124620 | 19.12.1997 Dec. houdende bepalingen tot begeleiding van de begroting 1998 - Hstk IV Leefmilieu - Afdeling 2 - Oppervlaktewateren (art. 17-19)
Min.-president van de Vlaamse regering, Vlaams min. van Buitenlands Beleid, Europese Aangelegenheden, Wetenschap en Technologie, VAN DEN BRANDE Luc
et al.

BS 1997-12-30, (2e uitg.)

Het art. 35 van de wet 26.03.1971 op de bescherming van de oppervlaktewateren tegen verontreiniging voorziet dat met ingang van het heffingsjaar 1997 bepaalde categorieën van heffingsplichtigen met een gering inkomen, met name degenen die het gewaarborgd inkomen voor bejaarden of het bestaansminimum of de inkomensvervangende tegemoetkoming voor gehandicapten genieten, een volledige vrijstelling van bedoelde heffing kunnen bekomen. Art. 12 strekt ertoe te voorzien in de mogelijkheid tot vrijstelling van heffing voor een nieuwe categorie van heffingsplichtingen, meer bepaald voor diegenen die 'het minimum genieten bepaald door art. 11, par. 2 en par. 2bis, van de wet 02.04.1965'.

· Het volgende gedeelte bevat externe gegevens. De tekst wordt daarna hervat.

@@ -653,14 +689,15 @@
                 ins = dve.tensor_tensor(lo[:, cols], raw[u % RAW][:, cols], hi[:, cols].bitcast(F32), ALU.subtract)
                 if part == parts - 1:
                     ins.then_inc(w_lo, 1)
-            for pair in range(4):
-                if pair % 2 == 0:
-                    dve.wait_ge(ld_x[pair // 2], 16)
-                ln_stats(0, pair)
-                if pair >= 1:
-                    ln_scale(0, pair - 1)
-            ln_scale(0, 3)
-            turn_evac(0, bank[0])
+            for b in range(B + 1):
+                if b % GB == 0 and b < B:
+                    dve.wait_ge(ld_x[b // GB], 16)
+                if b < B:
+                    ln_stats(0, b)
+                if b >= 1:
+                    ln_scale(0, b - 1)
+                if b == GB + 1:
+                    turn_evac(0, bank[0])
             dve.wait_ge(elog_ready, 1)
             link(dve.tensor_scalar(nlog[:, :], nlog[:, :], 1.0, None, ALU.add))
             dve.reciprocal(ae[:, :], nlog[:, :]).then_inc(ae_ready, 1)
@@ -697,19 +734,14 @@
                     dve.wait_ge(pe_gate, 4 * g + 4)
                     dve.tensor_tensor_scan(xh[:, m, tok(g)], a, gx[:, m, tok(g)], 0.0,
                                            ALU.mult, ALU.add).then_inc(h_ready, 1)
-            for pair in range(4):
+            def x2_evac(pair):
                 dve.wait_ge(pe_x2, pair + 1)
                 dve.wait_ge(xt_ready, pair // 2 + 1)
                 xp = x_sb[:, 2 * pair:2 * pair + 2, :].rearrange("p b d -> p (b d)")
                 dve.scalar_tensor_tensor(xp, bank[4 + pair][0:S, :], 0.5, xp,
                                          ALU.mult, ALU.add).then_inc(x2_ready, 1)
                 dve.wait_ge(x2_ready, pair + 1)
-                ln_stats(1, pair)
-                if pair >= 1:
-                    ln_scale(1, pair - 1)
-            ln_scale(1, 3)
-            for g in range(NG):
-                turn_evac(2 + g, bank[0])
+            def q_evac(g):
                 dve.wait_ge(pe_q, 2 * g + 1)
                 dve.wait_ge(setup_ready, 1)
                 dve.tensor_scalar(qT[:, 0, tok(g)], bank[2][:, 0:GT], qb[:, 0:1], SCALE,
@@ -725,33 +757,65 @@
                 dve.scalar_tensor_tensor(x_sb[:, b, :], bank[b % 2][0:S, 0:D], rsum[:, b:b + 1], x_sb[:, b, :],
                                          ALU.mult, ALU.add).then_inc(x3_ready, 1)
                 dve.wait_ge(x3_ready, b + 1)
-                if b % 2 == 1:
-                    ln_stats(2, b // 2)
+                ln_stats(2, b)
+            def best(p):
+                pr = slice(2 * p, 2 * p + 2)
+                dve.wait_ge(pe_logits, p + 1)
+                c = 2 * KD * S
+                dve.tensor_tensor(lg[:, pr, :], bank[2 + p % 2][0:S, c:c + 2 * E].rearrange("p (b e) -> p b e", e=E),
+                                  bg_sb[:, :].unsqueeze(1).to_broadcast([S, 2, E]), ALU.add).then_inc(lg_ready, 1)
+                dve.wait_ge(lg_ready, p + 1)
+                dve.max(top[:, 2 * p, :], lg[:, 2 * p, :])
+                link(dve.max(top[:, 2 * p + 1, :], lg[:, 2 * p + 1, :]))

Daarvoor worden de art. 35ter en 35quater van de wet van 26.03.1971 gewijzigd. Deze laatste wijziging heeft uitwerking met ingang van 01.01.1997.
Het getal 0,825 vastgelegd in art. 35quinquies voor de jaren 1992, 1993, 1994, 1995 en het getal 0,550 vastgelegd voor de jaren 1996 en 1997 worden behouden maar het getal 0,550 wordt van toepasing vanaf het heffingsjaar 1996.